[Available data]
***

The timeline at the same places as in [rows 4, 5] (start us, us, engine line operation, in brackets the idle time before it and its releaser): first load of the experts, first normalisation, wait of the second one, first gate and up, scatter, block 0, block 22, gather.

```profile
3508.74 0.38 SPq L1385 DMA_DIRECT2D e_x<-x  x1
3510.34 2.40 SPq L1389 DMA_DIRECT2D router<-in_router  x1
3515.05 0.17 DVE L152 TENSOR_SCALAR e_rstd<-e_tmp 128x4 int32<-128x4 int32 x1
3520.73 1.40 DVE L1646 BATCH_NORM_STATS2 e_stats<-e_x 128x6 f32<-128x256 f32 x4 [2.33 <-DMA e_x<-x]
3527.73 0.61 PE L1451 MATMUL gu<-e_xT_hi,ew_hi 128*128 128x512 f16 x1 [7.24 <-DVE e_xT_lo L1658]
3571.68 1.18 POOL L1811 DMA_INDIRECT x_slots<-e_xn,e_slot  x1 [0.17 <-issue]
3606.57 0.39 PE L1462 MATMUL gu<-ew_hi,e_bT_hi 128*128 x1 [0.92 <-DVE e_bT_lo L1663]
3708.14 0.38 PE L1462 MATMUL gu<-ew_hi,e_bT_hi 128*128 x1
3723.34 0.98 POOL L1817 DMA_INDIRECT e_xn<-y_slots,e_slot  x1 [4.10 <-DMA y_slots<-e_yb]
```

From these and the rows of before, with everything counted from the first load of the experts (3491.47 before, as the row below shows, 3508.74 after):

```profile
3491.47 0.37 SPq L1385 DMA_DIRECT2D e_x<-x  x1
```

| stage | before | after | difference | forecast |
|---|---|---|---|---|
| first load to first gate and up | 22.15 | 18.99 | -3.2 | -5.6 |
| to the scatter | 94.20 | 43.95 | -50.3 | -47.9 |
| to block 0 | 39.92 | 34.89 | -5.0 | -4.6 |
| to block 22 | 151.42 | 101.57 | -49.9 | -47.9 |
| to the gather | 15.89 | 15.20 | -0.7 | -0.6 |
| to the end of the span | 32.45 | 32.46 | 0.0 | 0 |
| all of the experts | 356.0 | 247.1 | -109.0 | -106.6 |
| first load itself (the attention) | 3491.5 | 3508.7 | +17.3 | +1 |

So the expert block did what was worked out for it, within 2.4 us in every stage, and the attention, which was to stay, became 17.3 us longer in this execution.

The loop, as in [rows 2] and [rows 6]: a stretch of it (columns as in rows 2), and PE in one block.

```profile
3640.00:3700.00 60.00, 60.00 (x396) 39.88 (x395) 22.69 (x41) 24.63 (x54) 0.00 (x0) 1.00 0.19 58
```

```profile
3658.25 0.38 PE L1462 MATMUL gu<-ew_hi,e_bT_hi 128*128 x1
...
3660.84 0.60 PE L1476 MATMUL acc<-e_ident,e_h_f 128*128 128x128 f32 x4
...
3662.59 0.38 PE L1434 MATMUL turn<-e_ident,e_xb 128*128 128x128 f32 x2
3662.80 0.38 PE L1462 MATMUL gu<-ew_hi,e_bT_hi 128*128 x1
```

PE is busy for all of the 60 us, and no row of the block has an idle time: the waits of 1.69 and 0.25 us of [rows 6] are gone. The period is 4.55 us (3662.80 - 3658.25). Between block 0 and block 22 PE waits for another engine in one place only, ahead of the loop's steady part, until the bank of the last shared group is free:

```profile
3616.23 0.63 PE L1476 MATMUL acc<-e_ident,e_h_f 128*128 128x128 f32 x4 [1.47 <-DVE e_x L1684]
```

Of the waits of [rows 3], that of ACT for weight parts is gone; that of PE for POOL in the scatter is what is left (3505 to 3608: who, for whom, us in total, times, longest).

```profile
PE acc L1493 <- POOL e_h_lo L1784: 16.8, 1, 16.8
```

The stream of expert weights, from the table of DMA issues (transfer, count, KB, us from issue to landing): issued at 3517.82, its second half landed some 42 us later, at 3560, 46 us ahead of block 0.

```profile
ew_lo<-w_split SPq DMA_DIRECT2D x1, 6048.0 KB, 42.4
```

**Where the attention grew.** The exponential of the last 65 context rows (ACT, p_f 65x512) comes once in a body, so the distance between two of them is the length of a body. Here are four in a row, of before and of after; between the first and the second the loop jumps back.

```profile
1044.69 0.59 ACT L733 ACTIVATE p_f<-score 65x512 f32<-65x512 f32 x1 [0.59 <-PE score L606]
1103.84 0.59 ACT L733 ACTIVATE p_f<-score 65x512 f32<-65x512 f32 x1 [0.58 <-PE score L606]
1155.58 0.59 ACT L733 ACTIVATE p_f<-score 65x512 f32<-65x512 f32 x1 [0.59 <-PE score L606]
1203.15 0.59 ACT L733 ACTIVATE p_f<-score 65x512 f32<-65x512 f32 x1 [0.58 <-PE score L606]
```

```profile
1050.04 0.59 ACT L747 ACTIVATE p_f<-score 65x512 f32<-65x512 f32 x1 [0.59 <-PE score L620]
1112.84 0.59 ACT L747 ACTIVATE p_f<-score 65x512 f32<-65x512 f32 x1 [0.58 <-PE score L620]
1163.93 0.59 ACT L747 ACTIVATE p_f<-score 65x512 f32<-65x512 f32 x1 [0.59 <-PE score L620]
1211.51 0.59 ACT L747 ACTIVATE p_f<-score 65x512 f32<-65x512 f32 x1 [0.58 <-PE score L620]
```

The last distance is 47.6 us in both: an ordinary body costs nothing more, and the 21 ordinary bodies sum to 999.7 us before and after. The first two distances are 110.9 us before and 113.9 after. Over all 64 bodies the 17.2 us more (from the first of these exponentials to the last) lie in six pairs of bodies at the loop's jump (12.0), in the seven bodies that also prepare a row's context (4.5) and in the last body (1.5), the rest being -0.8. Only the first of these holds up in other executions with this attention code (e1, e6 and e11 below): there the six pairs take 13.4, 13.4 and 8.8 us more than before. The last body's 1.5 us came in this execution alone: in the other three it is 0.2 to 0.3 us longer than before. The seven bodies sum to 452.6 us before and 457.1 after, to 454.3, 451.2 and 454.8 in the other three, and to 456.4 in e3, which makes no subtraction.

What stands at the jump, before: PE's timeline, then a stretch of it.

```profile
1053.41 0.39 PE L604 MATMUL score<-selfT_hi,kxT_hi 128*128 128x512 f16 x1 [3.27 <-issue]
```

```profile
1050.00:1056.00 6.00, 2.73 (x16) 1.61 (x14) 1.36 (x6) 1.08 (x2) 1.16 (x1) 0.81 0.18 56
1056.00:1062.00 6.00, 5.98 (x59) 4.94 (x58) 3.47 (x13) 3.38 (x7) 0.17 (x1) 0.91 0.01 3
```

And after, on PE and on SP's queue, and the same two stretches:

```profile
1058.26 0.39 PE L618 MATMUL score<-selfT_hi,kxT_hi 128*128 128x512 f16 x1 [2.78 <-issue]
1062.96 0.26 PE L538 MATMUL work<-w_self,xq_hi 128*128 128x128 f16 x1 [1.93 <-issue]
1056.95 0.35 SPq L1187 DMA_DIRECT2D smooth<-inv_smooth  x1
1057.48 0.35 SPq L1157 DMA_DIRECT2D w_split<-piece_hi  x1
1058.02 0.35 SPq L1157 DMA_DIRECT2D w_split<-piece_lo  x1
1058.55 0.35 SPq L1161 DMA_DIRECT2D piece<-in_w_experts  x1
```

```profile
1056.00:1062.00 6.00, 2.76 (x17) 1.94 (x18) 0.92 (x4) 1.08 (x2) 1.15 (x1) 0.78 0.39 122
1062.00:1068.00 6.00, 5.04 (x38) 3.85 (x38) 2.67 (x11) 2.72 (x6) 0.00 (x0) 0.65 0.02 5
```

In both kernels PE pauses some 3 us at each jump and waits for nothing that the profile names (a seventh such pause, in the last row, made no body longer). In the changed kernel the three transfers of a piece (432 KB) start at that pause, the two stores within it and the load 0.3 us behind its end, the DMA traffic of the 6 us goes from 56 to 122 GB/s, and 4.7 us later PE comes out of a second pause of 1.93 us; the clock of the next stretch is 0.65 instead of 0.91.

***

[Your task] Which lines in the material above include the string "scatter"? Pull them out.

[Exercise result]
The timeline at the same places as in [rows 4, 5] (start us, us, engine line operation, in brackets the idle time before it and its releaser): first load of the experts, first normalisation, wait of the second one, first gate and up, scatter, block 0, block 22, gather.
| to the scatter | 94.20 | 43.95 | -50.3 | -47.9 |
Of the waits of [rows 3], that of ACT for weight parts is gone; that of PE for POOL in the scatter is what is left (3505 to 3608: who, for whom, us in total, times, longest).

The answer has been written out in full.